Authors: T F Muir
Had he just missed them?
He eyed the road that led uphill to the A917, tried to remember what vehicles he had passed. But it was no use. His whole focus had been on chasing a white car to the exclusion of all others. He tried the office, just in case.
‘Nothing yet, sir.’
He called off the BOLO and told Liz to send someone to the property – he read out the address on the wall – and said, ‘See if you can find out who owns it,’ then walked towards the entrance gateway.

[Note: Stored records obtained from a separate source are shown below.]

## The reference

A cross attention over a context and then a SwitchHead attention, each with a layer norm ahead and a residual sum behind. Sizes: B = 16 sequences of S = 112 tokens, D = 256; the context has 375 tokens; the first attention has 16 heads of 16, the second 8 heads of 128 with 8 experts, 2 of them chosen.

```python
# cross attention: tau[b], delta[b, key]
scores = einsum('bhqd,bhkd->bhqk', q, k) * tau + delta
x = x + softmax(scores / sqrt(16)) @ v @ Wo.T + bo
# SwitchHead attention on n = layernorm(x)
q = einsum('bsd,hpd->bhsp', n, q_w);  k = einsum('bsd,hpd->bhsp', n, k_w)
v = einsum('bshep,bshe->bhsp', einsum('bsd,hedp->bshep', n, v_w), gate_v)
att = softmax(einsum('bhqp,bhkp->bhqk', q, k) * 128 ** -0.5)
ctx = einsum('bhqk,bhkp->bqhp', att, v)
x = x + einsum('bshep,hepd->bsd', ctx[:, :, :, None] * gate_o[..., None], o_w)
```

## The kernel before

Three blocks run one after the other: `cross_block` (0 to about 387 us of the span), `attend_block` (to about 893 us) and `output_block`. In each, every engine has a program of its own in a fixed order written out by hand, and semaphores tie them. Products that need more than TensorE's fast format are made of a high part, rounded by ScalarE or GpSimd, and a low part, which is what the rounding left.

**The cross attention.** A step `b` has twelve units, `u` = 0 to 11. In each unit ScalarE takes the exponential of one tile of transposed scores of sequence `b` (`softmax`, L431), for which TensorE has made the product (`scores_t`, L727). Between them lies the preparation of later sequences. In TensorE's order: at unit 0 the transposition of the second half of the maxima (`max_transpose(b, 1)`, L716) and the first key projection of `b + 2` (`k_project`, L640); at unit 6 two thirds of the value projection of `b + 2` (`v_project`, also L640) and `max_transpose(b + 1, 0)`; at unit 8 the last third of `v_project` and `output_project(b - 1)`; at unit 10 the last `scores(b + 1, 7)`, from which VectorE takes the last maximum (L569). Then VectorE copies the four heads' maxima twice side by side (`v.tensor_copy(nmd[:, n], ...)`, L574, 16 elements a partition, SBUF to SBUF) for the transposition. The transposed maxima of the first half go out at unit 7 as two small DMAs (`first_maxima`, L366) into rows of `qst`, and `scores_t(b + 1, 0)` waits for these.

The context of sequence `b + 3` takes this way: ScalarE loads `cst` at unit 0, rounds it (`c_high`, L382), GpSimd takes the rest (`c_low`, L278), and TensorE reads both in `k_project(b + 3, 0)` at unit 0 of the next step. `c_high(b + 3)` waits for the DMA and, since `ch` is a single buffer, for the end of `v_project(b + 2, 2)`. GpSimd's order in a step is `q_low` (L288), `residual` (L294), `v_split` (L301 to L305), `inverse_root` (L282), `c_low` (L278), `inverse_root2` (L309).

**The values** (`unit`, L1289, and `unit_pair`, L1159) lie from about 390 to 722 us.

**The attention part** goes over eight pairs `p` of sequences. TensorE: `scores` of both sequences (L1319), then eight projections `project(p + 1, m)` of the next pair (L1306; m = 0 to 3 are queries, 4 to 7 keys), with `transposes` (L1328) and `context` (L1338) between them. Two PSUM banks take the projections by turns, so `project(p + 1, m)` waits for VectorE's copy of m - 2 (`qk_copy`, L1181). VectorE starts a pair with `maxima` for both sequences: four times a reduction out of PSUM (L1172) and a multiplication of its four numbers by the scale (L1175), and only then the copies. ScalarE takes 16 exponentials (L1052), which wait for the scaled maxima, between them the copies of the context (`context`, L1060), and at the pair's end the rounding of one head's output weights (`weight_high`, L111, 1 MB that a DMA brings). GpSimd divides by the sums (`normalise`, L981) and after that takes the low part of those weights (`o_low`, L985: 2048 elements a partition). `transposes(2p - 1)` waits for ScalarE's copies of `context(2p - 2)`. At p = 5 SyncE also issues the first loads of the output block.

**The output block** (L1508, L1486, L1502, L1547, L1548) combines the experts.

He had warned the office that they might be armed.
Despite that, he marched up the driveway to the half-hidden car.
Gilchrist’s instincts had been spot on.
He had his white Toyota, dent in the rear bumper, and a number plate that told him his grey matter was not dying after all. On the ground, the telltale trail of footprints showed him how someone had walked from the Toyota straight to the other vehicle, the driveway clear where it had been parked overnight. The other man had entered the house, then returned to the car. A couple of slide marks on the back step showed where he had slipped.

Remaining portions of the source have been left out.